Try it
Tally the lines in the material below that hold the string "removed" and report the tally alone.

++++ Provided data ++++

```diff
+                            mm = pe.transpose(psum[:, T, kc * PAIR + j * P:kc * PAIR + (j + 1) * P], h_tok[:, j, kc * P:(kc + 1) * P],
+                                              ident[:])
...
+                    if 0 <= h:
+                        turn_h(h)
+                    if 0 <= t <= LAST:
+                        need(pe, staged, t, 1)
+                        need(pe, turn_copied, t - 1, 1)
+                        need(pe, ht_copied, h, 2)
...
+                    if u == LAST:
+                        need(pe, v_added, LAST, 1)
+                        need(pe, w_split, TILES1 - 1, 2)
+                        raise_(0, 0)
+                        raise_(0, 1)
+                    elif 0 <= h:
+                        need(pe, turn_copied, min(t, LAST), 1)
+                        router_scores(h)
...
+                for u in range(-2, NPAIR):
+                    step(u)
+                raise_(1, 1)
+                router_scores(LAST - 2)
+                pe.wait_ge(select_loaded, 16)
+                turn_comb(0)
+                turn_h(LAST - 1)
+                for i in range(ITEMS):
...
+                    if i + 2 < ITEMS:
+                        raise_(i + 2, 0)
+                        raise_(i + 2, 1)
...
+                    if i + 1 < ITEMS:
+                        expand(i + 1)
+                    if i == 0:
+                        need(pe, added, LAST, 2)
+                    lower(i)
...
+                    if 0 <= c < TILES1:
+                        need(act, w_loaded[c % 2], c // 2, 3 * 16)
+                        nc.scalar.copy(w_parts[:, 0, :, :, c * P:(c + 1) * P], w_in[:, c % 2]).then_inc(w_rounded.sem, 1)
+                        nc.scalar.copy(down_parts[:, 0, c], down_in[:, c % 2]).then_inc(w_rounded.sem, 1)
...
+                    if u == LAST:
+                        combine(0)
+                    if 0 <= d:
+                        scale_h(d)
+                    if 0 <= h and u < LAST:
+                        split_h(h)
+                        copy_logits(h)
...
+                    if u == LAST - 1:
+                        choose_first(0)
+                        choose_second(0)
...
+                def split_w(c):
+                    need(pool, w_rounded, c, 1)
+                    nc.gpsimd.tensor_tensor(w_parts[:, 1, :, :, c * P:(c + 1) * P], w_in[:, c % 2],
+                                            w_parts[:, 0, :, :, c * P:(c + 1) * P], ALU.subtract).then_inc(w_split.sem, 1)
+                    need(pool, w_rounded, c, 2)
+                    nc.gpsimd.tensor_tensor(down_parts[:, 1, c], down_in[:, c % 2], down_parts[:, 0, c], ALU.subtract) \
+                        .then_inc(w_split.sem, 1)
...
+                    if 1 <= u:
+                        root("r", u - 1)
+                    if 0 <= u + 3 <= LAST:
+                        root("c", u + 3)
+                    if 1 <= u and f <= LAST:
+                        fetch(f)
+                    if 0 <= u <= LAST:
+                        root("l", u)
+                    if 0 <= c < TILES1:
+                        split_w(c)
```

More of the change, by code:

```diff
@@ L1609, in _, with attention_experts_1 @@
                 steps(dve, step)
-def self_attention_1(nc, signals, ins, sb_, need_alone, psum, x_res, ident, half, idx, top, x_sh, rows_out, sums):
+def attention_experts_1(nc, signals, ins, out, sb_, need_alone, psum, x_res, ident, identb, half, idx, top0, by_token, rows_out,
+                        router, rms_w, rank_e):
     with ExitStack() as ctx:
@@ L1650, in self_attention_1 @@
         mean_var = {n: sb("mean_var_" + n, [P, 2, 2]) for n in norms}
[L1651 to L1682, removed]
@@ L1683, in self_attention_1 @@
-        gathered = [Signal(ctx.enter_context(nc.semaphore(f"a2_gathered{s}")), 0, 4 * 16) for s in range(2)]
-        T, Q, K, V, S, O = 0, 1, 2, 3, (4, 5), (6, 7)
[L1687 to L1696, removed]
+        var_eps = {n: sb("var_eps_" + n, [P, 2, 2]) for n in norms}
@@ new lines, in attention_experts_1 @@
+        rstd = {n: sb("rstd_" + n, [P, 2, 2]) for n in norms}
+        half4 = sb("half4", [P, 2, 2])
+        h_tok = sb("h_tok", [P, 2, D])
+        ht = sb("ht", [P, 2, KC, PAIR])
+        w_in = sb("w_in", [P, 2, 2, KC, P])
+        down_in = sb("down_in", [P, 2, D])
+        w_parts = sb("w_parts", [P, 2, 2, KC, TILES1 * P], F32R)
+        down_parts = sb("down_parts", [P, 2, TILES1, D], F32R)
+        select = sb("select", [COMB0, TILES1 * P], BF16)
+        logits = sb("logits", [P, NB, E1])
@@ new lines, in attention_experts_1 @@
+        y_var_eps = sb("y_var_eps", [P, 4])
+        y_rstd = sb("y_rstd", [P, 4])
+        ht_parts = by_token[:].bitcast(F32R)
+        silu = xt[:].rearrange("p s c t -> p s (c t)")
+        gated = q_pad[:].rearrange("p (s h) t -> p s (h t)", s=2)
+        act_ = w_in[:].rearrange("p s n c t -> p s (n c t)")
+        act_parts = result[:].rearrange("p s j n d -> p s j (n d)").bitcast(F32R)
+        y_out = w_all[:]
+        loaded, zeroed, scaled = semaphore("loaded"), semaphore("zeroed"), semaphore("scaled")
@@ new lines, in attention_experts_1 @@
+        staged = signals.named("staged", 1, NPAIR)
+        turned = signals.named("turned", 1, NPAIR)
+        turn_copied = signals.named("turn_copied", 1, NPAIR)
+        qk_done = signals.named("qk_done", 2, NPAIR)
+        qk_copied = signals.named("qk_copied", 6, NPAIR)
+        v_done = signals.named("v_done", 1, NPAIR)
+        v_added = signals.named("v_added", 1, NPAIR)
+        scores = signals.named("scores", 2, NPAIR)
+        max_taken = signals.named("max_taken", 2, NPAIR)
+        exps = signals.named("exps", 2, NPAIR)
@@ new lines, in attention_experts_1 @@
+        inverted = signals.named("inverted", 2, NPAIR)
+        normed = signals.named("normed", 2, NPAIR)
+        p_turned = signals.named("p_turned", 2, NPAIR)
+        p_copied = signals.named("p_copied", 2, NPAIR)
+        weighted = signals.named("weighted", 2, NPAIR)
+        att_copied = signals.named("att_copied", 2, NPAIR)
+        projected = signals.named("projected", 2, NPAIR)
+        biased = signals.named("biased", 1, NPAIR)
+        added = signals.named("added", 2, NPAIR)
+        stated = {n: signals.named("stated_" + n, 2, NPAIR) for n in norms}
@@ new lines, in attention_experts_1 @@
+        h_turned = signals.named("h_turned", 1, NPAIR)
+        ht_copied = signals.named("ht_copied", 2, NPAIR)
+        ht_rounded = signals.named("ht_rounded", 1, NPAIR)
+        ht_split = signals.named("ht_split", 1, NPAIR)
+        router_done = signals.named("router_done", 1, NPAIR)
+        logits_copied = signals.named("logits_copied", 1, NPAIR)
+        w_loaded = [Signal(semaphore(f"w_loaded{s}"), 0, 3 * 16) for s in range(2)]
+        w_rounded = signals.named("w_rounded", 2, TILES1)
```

++++
++++ Provided data ++++

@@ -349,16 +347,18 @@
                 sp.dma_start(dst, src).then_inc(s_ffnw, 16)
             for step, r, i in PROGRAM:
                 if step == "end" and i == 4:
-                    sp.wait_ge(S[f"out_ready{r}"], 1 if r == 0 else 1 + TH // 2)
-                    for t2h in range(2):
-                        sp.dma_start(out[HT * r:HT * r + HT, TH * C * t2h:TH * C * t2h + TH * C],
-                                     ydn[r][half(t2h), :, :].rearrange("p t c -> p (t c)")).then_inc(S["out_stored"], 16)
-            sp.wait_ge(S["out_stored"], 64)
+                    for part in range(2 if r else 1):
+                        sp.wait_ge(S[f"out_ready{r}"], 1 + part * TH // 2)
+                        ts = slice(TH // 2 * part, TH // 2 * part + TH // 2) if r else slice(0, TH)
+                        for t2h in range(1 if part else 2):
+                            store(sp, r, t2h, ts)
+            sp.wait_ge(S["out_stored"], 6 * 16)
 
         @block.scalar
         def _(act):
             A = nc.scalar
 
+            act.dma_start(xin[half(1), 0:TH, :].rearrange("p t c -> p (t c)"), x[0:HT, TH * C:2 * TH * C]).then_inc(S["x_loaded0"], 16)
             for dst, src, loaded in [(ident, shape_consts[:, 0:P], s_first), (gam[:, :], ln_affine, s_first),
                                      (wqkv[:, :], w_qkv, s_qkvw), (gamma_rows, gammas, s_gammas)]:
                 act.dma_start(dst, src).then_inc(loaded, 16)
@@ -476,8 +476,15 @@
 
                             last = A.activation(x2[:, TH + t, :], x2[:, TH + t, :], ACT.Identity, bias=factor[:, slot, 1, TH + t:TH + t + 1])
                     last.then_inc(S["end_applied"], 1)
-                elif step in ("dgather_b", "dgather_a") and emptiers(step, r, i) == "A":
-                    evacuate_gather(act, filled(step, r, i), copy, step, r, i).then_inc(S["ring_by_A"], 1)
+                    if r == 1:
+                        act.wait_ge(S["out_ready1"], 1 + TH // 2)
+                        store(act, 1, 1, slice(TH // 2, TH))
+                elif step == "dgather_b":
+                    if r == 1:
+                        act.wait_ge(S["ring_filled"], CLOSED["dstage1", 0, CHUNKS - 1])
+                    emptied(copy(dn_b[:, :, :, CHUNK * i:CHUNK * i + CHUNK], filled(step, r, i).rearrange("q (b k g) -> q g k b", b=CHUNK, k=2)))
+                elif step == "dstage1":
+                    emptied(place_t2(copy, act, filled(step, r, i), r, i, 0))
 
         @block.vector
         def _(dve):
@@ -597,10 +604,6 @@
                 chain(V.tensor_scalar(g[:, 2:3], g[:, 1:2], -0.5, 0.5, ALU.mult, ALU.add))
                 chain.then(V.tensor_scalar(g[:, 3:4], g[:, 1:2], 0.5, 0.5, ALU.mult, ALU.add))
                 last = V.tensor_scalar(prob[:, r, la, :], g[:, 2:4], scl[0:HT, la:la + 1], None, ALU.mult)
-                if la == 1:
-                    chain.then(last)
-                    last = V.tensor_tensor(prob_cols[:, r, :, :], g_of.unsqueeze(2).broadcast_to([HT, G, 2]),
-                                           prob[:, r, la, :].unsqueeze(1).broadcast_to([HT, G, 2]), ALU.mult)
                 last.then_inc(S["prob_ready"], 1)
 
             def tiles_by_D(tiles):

++++
++++ Provided data ++++

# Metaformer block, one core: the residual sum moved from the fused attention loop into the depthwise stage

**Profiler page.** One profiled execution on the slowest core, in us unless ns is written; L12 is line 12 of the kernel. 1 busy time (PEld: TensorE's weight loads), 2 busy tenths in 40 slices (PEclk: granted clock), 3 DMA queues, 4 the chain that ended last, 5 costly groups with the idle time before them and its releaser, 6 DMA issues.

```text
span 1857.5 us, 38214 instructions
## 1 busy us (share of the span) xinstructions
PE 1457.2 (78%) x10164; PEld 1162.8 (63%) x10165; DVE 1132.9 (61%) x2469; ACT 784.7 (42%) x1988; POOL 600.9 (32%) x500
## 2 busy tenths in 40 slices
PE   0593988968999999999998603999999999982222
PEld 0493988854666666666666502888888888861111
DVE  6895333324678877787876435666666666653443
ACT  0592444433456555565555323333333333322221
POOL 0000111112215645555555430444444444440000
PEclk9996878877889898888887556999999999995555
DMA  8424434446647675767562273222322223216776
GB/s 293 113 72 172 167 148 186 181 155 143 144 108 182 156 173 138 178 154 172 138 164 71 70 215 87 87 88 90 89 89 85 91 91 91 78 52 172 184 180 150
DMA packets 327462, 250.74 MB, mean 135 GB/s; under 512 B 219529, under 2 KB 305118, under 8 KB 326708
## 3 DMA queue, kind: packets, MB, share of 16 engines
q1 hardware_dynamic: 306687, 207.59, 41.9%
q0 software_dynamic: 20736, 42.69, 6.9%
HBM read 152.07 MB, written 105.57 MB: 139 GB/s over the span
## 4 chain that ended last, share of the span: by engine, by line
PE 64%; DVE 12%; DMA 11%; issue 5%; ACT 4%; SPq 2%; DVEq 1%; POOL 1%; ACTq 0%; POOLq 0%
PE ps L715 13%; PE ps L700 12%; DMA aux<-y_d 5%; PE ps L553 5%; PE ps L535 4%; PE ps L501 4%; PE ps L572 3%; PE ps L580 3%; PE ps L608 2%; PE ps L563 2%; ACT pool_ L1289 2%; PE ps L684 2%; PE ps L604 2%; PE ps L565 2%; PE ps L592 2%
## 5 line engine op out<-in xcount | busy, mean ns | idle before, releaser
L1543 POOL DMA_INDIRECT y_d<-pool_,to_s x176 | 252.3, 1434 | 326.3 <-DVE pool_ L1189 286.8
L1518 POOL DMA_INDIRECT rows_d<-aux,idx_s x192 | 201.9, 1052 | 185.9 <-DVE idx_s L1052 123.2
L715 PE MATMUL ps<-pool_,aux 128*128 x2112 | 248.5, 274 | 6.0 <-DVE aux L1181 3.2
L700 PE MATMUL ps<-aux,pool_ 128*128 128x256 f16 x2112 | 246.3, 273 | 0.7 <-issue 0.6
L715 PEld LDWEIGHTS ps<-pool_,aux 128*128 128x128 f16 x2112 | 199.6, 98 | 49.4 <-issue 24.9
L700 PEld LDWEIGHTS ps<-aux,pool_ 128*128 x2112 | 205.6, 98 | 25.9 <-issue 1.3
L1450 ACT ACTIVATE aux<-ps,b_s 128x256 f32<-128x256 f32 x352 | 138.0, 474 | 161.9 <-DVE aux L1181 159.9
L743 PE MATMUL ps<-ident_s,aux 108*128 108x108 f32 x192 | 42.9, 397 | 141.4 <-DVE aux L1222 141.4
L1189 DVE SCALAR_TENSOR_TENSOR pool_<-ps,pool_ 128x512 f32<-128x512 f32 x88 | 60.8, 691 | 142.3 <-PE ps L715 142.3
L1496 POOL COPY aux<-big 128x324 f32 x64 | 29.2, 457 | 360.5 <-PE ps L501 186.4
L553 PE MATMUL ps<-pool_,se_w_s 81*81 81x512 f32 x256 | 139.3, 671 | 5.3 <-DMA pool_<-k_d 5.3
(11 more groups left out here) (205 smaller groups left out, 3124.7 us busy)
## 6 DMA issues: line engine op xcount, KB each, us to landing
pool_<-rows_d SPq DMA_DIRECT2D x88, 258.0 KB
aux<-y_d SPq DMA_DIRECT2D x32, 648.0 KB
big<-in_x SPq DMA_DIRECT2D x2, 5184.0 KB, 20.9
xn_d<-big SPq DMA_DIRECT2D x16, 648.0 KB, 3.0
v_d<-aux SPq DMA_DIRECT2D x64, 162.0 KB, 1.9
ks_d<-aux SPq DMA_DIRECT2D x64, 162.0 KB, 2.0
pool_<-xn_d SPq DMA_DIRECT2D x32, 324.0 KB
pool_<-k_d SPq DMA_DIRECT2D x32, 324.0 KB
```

++++

Result for this exercise
2